** ENTRIES SUPPLIED follows **

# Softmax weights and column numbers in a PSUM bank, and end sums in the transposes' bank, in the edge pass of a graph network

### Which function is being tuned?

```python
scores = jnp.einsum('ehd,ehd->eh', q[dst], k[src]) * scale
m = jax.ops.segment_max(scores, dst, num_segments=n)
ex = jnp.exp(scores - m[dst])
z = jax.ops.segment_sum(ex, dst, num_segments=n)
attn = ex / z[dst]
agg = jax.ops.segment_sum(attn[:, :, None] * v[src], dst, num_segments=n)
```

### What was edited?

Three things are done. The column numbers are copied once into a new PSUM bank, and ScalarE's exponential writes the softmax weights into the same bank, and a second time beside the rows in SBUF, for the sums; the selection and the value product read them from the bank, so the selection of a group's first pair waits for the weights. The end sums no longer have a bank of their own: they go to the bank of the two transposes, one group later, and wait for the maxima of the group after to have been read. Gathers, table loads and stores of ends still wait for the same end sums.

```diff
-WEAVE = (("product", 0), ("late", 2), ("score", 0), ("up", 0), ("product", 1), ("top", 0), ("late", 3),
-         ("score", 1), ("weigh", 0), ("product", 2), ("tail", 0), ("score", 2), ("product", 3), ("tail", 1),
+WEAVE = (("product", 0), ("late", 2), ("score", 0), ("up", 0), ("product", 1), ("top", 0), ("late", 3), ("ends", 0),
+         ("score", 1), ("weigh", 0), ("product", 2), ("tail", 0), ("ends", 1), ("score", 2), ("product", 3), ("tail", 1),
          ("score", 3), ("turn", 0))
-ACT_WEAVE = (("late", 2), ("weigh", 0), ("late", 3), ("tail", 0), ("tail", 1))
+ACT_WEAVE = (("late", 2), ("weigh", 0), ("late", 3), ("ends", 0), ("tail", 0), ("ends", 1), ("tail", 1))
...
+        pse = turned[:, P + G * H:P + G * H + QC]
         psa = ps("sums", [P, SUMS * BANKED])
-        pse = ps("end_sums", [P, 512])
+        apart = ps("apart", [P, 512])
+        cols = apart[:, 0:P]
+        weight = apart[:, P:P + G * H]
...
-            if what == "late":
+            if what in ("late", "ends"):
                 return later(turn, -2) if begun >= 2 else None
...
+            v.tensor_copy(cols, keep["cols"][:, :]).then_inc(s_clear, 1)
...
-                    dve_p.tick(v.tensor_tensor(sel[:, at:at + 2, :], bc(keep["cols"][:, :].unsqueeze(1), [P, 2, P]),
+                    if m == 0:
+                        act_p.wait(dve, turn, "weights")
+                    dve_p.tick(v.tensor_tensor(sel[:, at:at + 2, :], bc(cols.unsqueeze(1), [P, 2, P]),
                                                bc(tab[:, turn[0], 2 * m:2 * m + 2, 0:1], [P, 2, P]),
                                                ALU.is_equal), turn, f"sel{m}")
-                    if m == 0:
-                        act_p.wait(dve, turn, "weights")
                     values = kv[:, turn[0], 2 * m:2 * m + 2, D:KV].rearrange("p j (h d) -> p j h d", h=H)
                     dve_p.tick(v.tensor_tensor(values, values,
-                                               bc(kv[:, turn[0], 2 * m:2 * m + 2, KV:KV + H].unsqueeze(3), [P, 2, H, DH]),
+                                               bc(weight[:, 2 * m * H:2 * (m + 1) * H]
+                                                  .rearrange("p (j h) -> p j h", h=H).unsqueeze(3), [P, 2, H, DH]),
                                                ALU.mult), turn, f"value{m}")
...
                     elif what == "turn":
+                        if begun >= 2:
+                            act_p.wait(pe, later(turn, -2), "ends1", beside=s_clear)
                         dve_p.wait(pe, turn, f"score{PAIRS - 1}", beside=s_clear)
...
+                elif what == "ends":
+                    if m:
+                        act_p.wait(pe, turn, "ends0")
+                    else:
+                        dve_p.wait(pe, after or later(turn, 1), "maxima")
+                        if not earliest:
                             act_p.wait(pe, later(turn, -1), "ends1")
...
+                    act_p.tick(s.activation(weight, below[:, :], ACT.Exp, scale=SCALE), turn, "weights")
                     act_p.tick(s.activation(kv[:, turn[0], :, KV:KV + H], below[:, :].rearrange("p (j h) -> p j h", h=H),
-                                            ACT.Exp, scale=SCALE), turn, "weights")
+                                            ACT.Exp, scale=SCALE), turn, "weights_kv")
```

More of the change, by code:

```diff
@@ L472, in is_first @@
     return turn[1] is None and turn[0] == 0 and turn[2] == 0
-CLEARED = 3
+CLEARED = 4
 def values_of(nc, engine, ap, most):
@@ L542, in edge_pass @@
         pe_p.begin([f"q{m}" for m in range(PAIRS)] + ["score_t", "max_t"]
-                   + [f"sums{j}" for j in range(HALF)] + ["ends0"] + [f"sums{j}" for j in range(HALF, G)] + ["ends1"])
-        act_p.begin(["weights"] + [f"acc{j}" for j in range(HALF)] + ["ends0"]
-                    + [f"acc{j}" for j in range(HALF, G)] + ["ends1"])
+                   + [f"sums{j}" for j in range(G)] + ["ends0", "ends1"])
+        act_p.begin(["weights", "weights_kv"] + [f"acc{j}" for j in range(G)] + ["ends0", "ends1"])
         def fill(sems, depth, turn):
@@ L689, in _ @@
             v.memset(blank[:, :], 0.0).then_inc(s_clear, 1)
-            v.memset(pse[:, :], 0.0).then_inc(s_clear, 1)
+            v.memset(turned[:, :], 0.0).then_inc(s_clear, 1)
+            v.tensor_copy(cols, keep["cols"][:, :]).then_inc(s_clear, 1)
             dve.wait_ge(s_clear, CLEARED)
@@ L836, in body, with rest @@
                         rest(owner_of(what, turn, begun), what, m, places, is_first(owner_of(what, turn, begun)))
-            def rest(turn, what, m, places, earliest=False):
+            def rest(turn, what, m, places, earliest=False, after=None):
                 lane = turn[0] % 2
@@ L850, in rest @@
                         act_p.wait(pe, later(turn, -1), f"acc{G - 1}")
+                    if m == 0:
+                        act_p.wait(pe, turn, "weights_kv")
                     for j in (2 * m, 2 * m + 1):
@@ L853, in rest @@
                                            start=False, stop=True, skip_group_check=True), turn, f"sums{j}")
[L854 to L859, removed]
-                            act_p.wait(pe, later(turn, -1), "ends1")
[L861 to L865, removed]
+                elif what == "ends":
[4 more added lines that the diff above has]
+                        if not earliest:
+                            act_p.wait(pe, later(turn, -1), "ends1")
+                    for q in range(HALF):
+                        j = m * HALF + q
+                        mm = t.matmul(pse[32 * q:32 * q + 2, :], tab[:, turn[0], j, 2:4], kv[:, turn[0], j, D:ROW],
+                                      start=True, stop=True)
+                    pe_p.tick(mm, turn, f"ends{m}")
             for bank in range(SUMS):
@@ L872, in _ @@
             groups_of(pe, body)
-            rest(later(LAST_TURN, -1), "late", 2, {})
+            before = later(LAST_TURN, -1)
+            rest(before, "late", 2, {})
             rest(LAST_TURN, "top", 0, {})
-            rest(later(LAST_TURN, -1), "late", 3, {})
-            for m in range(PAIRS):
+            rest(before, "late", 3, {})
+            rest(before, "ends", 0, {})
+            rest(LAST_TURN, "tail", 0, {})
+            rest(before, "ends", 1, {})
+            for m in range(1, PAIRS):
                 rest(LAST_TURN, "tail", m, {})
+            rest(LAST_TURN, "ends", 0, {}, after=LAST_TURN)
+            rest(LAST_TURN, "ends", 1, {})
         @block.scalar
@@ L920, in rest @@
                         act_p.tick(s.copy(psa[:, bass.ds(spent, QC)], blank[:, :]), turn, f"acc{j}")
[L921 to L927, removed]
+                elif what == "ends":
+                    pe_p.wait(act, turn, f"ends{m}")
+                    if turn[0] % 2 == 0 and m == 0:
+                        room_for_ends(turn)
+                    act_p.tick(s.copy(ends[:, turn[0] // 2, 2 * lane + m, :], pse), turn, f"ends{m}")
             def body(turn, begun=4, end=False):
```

** End of ENTRIES SUPPLIED **

### AIM OF THE EXERCISE
Scan the records above for the string "activation", then report every line that contains it.

### EXPECTED ANSWER
+                    act_p.tick(s.activation(weight, below[:, :], ACT.Exp, scale=SCALE), turn, "weights")
                     act_p.tick(s.activation(kv[:, turn[0], :, KV:KV + H], below[:, :].rearrange("p (j h) -> p j h", h=H),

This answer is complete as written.